Are there unsolved indeterminate limits?

Question

I find the question itself is hard to put precisely. I apologize in advance. A simple version could be:

Let $\mathcal{F}$ be the set of functions obtained via elementary binary operations (sum, product, power, end their inverses) and composition, including polynomials and sinusoidals ($cos(x)$ and $sin(x)$). For example $f(x)=e^{e^x}+cos(x)$. Basically the functions one encounters in basic calculus. The question is the following:

Are there $f,g\in \mathcal{F}$ such that: $$\lim_{x\to \infty} f(x)=\infty,$$ $$\lim_{x\to \infty} g(x)=\infty,$$ but such that the limit $$\lim_{x\to \infty}\dfrac{f(x)}{g(x)}$$ is unsolved? What I mean by this is that no one in the mathematical community knows if the limit exists, or even if existence is guarranteed, no one knows if the limit is finite on infinit.

Answer 1

There are a finite number of mathematicians. Each mathematician has thought of only a finite number of functions in $\mathcal F$. But there are infinitely many many members of $\mathcal F$. So there are infinitely many $f/g$ that no mathematician has ever even thought of, therefore doesn't know the limiting behaviour of.

Answer 2

Given access to these elementary functions, it's fairly easy to convert statements about, say, rational approximations to $ \pi $ into the existence of a particular limit.
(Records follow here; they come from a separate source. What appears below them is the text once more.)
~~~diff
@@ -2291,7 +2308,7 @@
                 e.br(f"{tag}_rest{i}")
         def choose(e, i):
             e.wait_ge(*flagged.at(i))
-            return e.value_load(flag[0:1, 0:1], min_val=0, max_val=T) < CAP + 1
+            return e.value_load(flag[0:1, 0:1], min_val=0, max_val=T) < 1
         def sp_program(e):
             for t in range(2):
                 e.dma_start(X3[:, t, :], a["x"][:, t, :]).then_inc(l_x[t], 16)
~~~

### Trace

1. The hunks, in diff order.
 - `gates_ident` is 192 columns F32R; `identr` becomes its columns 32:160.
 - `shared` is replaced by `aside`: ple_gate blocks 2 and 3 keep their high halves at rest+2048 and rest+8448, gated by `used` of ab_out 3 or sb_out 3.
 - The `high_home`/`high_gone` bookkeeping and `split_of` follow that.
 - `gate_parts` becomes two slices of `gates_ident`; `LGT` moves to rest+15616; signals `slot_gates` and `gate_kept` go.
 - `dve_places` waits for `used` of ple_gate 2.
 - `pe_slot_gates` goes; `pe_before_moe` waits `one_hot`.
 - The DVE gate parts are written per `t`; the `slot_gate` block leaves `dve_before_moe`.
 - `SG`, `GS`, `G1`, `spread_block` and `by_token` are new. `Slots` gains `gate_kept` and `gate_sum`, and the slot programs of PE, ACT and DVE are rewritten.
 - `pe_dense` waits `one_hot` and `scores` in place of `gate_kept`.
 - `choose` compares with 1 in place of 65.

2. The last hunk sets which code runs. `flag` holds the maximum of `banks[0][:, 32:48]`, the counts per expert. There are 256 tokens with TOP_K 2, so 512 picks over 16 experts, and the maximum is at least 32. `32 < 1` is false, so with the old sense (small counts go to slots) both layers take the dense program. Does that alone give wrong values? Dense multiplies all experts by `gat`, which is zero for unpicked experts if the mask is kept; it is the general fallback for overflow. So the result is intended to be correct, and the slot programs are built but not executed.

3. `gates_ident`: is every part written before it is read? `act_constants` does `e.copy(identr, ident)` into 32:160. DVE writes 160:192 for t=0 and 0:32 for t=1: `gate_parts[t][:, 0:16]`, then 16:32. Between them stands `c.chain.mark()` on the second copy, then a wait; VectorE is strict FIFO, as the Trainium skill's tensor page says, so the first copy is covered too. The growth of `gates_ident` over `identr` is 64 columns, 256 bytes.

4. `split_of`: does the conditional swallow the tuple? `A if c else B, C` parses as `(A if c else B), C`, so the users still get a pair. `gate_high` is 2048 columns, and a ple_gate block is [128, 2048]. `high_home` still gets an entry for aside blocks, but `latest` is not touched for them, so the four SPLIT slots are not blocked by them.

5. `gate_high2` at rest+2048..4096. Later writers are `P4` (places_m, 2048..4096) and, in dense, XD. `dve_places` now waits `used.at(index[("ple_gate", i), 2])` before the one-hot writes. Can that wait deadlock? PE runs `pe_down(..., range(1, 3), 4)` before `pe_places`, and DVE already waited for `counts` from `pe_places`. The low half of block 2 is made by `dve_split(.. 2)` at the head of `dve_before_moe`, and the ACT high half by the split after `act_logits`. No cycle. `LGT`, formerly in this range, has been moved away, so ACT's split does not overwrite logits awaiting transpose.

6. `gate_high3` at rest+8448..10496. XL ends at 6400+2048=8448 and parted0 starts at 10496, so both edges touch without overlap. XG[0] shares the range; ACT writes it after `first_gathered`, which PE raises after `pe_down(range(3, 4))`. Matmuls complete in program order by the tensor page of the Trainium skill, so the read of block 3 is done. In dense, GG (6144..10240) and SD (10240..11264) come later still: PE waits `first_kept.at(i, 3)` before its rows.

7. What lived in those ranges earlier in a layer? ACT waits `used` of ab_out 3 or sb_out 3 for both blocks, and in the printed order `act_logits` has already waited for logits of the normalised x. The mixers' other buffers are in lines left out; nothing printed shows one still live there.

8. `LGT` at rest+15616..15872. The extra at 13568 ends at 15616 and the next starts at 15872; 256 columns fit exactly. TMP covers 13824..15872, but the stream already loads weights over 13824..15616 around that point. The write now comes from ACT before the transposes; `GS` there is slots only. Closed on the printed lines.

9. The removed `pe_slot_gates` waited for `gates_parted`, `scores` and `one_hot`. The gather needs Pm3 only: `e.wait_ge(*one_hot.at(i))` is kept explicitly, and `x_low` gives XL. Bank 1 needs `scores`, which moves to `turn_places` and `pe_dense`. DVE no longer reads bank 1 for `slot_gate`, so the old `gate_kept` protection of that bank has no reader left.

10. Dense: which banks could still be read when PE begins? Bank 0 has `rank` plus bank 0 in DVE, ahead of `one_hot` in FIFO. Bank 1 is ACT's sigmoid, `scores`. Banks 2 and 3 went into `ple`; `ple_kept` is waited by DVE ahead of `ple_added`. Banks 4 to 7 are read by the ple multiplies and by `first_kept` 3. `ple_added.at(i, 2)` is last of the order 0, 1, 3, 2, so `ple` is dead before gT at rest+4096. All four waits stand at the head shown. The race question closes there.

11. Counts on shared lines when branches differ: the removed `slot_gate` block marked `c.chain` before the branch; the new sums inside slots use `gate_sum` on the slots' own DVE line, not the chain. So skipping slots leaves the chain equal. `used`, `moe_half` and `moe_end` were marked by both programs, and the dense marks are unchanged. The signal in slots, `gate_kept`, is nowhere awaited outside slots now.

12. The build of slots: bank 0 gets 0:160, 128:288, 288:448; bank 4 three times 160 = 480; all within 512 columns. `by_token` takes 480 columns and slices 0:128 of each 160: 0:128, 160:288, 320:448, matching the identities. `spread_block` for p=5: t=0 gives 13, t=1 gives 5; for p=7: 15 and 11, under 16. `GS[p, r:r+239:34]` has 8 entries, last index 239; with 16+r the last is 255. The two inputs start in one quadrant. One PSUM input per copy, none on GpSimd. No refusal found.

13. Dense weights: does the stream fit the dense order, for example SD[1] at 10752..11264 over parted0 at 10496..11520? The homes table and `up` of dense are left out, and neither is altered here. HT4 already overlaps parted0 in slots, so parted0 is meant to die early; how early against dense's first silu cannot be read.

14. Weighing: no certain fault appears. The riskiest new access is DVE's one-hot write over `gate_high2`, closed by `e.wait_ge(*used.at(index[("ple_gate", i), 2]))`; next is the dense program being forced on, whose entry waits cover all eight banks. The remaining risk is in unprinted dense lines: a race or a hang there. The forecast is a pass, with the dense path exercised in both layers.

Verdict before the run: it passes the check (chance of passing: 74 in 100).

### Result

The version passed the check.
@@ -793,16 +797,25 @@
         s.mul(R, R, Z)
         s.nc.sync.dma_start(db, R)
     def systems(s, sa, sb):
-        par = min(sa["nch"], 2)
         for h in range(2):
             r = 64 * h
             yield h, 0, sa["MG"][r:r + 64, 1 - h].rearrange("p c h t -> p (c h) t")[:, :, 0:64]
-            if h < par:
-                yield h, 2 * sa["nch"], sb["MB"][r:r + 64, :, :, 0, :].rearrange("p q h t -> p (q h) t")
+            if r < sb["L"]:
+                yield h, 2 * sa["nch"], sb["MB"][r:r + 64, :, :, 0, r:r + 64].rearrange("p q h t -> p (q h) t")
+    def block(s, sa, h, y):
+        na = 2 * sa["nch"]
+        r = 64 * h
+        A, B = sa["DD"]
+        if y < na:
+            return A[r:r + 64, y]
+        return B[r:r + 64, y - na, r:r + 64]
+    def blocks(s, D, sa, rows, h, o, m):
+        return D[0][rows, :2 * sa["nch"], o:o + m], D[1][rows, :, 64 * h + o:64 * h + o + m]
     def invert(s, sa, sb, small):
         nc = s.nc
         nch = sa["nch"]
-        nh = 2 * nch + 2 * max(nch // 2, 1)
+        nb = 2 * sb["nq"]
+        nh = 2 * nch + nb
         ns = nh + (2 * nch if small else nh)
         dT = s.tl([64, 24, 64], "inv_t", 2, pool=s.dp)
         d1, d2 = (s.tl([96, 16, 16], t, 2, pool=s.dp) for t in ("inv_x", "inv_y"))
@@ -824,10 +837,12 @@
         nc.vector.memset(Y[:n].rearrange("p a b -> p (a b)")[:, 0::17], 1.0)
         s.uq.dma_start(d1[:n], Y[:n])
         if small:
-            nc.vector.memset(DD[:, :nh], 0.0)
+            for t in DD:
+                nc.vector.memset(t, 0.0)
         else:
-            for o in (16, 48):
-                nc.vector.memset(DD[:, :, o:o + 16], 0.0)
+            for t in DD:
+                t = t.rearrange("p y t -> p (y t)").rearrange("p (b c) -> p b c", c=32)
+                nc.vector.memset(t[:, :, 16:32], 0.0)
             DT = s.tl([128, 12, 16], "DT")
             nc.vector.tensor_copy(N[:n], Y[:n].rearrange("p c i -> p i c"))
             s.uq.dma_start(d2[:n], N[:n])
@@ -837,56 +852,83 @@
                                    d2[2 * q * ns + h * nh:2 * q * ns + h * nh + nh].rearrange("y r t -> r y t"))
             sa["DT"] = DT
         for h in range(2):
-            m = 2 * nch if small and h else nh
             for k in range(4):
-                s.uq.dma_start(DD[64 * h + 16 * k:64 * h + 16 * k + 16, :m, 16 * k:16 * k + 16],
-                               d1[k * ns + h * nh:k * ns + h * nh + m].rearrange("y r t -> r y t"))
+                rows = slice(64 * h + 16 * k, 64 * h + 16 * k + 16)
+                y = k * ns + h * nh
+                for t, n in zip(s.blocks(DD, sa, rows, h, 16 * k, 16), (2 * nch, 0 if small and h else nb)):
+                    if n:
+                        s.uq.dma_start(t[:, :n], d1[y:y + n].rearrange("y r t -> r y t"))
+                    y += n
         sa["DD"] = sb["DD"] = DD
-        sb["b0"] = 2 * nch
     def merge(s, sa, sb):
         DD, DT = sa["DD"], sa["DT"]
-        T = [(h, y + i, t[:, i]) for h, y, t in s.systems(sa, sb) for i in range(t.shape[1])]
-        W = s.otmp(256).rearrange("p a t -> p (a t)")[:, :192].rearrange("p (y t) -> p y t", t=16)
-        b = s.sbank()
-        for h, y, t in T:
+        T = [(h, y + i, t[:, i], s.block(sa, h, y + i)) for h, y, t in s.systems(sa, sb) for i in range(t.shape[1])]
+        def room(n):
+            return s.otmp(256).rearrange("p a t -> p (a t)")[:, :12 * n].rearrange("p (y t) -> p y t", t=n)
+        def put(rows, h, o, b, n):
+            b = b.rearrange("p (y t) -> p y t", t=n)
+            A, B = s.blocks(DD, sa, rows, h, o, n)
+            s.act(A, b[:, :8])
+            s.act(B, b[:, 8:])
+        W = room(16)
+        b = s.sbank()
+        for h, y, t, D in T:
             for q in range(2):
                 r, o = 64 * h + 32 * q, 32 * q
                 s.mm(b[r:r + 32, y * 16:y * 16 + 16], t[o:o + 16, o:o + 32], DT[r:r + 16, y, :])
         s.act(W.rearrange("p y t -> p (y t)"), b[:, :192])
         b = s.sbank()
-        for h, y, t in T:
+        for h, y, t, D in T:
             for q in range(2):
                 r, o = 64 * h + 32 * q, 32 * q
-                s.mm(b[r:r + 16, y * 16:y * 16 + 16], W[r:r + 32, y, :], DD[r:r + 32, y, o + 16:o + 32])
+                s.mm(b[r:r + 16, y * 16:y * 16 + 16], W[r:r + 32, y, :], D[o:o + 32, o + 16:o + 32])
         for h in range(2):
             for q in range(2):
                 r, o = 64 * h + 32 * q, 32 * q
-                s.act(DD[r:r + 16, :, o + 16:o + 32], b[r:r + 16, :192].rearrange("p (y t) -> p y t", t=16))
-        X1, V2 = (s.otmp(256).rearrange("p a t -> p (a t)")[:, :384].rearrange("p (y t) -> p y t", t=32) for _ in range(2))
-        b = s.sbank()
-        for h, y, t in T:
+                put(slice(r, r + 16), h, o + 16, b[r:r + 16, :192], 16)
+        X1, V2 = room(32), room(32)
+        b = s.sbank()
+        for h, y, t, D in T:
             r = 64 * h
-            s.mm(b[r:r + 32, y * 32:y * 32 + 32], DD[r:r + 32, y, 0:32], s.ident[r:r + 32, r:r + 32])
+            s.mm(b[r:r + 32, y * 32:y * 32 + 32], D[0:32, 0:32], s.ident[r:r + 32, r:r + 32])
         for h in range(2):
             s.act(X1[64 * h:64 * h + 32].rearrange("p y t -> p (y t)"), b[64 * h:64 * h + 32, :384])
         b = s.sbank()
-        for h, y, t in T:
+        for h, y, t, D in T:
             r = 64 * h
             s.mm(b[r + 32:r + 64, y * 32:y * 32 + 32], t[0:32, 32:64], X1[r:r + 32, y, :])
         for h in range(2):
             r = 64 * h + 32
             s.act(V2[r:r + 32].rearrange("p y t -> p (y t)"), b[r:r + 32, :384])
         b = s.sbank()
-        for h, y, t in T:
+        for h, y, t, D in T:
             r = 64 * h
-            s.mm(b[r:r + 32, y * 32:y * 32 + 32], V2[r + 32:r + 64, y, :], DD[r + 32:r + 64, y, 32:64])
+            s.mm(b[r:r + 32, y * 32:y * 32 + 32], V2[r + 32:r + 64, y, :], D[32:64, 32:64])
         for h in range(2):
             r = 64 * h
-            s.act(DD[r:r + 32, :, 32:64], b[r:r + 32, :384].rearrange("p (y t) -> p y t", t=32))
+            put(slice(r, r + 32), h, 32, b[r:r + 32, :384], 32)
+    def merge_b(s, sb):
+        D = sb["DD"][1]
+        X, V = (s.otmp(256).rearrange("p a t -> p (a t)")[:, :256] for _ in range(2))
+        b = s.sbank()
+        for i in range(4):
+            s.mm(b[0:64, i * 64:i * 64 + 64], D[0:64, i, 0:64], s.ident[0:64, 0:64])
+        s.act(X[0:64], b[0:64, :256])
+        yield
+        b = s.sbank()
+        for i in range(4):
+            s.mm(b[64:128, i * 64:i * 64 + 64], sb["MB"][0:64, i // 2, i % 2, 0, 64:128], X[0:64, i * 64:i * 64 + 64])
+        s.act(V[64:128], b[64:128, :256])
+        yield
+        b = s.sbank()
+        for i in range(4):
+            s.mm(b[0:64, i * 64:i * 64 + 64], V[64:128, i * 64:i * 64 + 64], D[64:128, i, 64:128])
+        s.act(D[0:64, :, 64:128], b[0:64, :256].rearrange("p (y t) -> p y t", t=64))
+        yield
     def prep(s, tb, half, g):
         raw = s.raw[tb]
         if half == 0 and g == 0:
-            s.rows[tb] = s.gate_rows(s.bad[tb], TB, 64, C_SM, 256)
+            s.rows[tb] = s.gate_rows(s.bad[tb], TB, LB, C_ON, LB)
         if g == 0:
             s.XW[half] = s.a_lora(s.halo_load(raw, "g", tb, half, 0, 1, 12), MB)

For example, it's unknown if the irrationality measure of $ \pi $ is equal to $ 2 $ or not (in the sense of measure theory, almost all irrational numbers have irrationality measure $ 2 $). It's easy to see that this statement is equivalent to saying that for any $ \epsilon > 0 $, $ \sin(n) $ is never within $ O(1/n^{2 + \epsilon}) $ of $ 0 $ for all but finitely many values of $ n $, which in turn is equivalent to saying that

$$ \lim_{n \to \infty} \exp(-n^{2 + \epsilon} |\sin(n)|) $$

is equal to $ 0 $ for all $ \epsilon > 0 $, so for instance if you pick $ \epsilon = 1 $ it's unknown if this limit exists or not. If it exists, it's easy to see it must be equal to $ 0 $. If you don't like absolute values, you can instead formulate an equivalent statement as

$$ \lim_{n \to \infty} \exp(-n^{4 + \epsilon} \sin^2(n)) = 0 $$

This is not exactly in the form you want, but you should be able to put it into that form if you multiply and divide by some appropriate function diverging sufficiently quickly to infinity, say $ \exp(\exp(n)) $. This just obscures the basic idea of the construction, however.